A quoi jouent les Femen, cette petite bande de jeunes Ukrainiennes, qui se sont fait connaître chez elles par des actions symboliques, comme la découpe d’une croix de bois à la scie électrique, et qui tentent à présent de se muer en Internationale féministe de 3° génération , à partir de leur antenne parisienne ? Comme beaucoup de gens, j’avoue ma perplexité.
C’est que, contrairement à ce qu’elles ont l’air de penser, la situation des femmes et les problèmes qu’elles rencontrent ne me paraissent pas exactement de même nature, qu’on vive à Kiev, à Paris, ou à Tunis.
Dénoncer les trois monotéhismes comme responsables de la relégation des femmes, c’est supposer que tout va pour le mieux dans les pays qui ne pratiquent aucun d’entre eux , que la condition des femmes étaient idéales avant les successives « révélations » de leurs prophètes respectifs. Ce qui n’est pas le cas.

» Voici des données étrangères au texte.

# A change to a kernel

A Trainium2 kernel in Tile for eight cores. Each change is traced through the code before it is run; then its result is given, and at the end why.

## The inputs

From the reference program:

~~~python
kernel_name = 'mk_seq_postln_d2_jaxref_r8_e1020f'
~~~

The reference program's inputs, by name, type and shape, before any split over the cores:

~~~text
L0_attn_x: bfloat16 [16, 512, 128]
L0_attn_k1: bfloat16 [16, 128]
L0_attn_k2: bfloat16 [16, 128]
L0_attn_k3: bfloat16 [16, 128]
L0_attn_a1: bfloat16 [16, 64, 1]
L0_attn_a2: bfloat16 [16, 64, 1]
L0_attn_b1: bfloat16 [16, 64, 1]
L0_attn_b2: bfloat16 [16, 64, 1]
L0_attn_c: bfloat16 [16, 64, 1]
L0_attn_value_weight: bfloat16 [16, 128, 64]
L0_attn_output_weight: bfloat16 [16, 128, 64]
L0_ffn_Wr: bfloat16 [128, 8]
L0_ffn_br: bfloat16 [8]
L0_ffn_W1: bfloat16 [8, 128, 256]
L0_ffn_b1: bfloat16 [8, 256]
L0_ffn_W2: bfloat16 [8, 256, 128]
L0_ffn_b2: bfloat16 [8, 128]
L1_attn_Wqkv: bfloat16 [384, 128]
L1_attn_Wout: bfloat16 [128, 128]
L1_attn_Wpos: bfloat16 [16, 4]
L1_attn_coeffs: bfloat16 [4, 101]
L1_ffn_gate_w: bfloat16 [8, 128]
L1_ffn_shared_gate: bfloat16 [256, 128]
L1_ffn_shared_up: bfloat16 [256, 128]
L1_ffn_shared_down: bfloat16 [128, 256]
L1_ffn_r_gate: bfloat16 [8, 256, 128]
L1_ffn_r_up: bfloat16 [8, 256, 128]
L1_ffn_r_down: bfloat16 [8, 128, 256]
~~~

Quant aux slogans, criés en anglais, tels que « nudity is freedom », « poor because of you », « freedom for political prisoners », ou encore « In gay we trust », s’ils permettent de réduire les revendications à un plus petit dénominateur commun, ils sont assez vagues et, dans le contexte français, parfois à côté de la plaque : contrairement à l’Ukraine, ou à la Russie, la France n’a pas de prisonniers politiques…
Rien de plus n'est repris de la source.